As he finished he gave an impatient jerk to the carriage door, a movement which, like all his gestures, sprang from the nervous energy that found its outlet in the magnetism of his personality. People sometimes said that he resembled Perry Bridewell, who was, in fact, his distant cousin, but the likeness consisted solely in a certain evident possession of virile power--a quality which women are accustomed to describe as masculine. He was not tall, and yet he gave an impression of bigness; away from him one invariably thought of him as of unusual proportions, but, standing by his side, he was found to be hardly above the ordinary height. The development of his closely knit figure, the splendid breadth of his chest and shoulders, the slight projection of his heavy brows and the almost brutal strength of his jaw and chin, all combined to emphasise that appearance of ardent vitality which has appealed so strongly to the imagination of women. Seen in repose there was a faint suggestion of cruelty in the lines of his mouth under his short brown moustache, but this instead of detracting from the charm he exercised only threw into greater relief the genial brightness of his smile.

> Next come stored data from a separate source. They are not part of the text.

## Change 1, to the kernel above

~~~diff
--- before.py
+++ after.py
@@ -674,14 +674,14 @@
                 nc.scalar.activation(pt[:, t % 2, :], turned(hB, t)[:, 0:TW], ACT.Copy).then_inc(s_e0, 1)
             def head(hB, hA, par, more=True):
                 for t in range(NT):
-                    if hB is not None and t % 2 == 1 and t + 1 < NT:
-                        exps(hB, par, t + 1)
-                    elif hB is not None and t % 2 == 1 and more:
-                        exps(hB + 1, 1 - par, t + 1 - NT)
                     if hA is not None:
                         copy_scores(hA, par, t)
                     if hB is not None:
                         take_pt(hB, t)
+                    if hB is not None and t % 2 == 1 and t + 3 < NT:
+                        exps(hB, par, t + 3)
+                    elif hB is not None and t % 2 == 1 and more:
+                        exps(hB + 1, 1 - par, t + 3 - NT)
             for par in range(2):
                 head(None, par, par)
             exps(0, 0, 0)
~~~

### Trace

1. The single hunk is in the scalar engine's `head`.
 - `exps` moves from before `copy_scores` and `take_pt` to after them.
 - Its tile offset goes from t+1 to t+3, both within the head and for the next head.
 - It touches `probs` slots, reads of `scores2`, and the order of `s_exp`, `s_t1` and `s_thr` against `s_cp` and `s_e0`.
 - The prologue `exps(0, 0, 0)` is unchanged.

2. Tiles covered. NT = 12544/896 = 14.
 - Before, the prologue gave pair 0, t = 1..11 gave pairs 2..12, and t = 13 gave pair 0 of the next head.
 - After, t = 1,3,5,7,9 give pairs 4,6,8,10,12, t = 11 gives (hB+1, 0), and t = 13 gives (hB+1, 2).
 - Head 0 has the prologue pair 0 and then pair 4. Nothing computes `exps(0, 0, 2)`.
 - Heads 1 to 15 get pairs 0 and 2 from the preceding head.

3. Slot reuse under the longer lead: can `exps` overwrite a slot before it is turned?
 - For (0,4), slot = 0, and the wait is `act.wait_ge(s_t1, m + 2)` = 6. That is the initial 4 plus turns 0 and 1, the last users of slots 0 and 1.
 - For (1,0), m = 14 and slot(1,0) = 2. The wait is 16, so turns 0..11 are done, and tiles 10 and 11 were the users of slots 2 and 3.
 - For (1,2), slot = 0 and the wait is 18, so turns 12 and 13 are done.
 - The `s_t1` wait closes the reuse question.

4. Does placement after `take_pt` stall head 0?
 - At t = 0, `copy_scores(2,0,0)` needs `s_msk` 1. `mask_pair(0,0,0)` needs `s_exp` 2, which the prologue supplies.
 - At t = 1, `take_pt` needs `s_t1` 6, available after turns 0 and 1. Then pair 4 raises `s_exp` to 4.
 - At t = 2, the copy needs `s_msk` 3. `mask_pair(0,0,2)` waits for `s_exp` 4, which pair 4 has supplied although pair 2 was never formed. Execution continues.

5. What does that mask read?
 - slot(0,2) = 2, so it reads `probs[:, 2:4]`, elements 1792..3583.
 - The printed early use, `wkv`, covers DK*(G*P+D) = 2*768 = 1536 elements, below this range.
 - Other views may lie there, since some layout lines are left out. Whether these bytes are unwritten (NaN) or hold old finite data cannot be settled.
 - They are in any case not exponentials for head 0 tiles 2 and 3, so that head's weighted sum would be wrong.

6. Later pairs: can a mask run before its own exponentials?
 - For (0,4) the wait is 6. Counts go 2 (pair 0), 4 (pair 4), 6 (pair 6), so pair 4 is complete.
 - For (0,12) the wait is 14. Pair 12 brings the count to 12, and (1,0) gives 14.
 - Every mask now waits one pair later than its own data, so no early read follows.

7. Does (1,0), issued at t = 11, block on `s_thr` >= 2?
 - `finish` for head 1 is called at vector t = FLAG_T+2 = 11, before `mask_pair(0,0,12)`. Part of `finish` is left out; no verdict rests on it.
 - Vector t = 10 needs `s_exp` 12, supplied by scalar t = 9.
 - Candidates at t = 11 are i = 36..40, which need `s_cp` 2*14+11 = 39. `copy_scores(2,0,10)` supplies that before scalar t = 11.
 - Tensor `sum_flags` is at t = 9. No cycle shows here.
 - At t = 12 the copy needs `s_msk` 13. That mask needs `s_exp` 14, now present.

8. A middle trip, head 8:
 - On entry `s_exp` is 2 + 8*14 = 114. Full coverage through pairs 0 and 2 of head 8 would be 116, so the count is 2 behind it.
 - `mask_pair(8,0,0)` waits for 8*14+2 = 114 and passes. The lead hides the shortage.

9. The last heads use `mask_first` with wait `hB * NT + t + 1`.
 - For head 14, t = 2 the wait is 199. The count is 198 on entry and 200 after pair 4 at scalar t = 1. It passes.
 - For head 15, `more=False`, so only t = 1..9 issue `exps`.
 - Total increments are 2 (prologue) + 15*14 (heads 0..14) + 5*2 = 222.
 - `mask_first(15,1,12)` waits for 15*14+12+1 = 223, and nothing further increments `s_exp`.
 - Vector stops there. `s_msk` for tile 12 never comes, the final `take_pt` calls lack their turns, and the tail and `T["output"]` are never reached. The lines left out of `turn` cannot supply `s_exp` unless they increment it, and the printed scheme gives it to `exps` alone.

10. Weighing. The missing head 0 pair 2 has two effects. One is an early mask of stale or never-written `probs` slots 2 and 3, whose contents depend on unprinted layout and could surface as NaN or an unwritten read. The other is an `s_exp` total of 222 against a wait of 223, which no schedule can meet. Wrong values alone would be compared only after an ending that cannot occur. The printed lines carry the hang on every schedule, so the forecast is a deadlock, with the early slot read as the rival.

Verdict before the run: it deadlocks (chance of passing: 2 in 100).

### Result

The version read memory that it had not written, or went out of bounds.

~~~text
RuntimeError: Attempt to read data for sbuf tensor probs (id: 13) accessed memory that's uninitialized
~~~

Now Gerty, glancing up at him, remembered a little curiously, the whispered reason for his long absence. There was always a woman in the wind when it blew rumours of Kemper, though he was generally considered to regard the sex with the blithe indifference of a man to whom feminine favour has come easily. How easily Gerty had sometimes wondered, though she had hardly ventured so much as a dim surmise. Ten years, she would have said, was a considerable period from which to date a passion, and she remembered now that ten years ago Kemper had secured a divorce from his wife in some Western court. There had been no particular scandal, no damning charges on either side; and a club wit had remarked at the time that the only possible ground for a separation was the fact that Mrs. Kemper had grown jealous of her husband's after-dinner cigar. Since then other and varied rumours had reached Gerty's ears, until finally there had blown a veritable gale concerning a certain Madame Alta, who sang melting soprano parts in Italian opera. Then this, too, had passed, and, with the short memory of city livers, Gerty had forgotten alike the gossip and the heroines of the gossip, until she noted now the lines of deeper harassment in Kemper's face. These coming so suddenly after six months of Europe caused her to wonder if the affair with the prima donna had been really an entanglement of the heart.
"Well, I may not be as fast as an automobile," she presently admitted.
"But you're twice as dangerous," he retorted gaily.